Directions for this task
Beneath this line are the data; copy exactly the part of them that opens with the line containing "- Up to chain" and closes with the line containing "- Right behind, it", and only that part.

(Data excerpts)

- Opening Delimiter -

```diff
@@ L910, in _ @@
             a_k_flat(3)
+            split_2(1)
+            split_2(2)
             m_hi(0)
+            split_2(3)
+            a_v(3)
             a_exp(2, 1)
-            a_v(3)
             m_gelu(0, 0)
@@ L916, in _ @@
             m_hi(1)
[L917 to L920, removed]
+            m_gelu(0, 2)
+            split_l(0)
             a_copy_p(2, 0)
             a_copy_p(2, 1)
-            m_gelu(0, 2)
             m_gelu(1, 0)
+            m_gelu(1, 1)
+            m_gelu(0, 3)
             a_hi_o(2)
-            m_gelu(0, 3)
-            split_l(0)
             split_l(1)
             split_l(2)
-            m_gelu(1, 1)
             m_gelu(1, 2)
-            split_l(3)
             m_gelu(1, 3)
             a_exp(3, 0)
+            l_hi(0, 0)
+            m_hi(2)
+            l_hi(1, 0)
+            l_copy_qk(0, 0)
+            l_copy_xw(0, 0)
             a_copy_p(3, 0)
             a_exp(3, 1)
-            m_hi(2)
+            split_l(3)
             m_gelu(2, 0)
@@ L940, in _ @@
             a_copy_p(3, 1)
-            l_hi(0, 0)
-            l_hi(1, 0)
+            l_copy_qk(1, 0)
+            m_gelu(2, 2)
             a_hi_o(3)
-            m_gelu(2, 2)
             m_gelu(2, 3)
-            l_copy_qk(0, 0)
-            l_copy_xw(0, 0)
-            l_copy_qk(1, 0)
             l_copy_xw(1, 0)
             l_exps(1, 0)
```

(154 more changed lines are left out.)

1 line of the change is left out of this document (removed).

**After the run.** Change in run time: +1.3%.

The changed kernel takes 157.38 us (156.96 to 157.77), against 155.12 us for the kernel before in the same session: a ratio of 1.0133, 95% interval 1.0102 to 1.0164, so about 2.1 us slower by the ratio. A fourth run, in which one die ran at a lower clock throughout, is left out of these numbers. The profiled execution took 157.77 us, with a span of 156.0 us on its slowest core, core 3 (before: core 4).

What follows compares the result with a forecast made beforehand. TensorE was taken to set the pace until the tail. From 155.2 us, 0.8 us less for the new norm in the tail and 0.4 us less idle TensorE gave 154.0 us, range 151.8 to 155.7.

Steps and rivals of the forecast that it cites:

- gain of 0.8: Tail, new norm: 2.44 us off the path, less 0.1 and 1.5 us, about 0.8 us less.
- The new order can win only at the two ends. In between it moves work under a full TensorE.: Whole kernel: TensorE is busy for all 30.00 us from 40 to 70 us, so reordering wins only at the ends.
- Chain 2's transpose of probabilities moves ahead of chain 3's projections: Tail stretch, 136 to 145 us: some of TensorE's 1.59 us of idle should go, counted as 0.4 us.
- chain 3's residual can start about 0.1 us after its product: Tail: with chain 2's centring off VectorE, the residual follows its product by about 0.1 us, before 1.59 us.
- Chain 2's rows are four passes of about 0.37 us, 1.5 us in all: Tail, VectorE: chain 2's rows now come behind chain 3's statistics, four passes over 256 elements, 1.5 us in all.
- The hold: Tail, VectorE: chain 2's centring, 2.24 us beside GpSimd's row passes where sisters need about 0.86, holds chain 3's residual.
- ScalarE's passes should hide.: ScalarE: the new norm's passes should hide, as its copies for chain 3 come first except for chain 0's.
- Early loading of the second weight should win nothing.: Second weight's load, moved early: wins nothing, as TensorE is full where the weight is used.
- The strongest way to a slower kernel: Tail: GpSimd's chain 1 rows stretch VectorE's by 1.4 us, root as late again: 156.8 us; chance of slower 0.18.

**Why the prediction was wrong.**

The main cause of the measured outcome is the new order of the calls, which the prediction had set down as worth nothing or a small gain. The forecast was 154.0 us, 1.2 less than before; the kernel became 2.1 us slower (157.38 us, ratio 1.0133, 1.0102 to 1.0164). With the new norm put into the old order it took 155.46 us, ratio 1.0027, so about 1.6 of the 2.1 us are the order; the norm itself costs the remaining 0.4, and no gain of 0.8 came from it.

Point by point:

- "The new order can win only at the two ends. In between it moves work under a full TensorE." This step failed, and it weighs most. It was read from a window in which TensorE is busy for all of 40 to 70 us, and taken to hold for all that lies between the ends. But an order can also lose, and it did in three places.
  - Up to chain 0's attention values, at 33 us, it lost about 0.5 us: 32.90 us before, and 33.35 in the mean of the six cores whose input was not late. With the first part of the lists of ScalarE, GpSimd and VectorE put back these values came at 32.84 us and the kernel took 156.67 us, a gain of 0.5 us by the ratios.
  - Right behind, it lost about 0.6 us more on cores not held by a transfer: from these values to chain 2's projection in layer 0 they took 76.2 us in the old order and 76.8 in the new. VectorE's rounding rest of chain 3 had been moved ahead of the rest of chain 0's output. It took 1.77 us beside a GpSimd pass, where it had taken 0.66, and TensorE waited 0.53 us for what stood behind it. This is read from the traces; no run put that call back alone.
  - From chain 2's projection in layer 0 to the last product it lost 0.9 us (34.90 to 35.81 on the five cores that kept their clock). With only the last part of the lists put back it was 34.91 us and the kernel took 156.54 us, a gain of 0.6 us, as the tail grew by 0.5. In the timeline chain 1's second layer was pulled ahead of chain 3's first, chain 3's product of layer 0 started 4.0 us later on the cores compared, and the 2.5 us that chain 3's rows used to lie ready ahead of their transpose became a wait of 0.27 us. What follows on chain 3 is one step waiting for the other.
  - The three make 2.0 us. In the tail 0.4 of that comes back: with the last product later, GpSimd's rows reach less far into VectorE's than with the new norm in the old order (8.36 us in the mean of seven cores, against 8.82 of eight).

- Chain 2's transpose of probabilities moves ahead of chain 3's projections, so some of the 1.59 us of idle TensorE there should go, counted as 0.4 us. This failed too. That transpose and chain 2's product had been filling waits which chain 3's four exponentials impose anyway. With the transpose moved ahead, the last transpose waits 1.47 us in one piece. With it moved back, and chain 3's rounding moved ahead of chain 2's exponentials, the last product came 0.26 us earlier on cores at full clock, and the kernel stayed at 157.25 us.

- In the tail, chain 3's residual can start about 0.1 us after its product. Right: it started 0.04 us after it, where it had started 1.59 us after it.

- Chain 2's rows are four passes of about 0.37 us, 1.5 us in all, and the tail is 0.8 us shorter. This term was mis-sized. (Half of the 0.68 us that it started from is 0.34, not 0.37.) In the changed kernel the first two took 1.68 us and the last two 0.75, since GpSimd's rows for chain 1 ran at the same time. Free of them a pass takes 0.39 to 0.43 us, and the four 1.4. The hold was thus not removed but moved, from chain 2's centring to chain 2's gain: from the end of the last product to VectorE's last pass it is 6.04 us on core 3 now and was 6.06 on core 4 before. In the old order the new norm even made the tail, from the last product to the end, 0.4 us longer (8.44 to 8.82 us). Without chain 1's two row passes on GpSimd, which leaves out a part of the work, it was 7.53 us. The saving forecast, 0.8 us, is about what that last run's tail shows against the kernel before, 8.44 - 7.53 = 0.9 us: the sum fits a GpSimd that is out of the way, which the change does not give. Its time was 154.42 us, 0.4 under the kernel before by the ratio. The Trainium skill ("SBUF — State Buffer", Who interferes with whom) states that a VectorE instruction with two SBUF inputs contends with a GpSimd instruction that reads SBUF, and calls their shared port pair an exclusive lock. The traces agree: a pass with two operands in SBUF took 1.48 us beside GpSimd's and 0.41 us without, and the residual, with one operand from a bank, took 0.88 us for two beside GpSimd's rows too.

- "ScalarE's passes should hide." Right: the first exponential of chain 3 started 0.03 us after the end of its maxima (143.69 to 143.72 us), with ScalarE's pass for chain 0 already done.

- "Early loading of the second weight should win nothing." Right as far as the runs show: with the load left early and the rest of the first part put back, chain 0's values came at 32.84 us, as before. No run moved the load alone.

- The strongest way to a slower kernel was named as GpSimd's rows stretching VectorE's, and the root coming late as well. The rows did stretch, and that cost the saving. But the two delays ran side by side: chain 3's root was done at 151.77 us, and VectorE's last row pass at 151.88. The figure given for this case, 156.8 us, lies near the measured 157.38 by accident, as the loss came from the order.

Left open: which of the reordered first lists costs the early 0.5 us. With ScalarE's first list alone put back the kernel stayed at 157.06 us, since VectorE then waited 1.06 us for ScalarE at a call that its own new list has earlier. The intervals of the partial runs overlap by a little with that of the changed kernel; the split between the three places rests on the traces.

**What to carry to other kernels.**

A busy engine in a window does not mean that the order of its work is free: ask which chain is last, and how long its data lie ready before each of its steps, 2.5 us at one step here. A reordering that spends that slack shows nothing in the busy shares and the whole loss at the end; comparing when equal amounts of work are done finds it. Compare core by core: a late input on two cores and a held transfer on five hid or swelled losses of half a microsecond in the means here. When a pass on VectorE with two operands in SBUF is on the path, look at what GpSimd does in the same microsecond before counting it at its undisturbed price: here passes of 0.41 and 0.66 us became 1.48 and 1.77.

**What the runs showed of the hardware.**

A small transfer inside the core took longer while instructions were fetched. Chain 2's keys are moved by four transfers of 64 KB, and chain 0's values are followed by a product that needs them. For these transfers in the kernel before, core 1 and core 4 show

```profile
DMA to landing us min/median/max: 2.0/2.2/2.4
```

- Closing Delimiter -

Solution to the problem
  - Up to chain 0's attention values, at 33 us, it lost about 0.5 us: 32.90 us before, and 33.35 in the mean of the six cores whose input was not late. With the first part of the lists of ScalarE, GpSimd and VectorE put back these values came at 32.84 us and the kernel took 156.67 us, a gain of 0.5 us by the ratios.
  - Right behind, it lost about 0.6 us more on cores not held by a transfer: from these values to chain 2's projection in layer 0 they took 76.2 us in the old order and 76.8 in the new. VectorE's rounding rest of chain 3 had been moved ahead of the rest of chain 0's output. It took 1.77 us beside a GpSimd pass, where it had taken 0.66, and TensorE waited 0.53 us for what stood behind it. This is read from the traces; no run put that call back alone.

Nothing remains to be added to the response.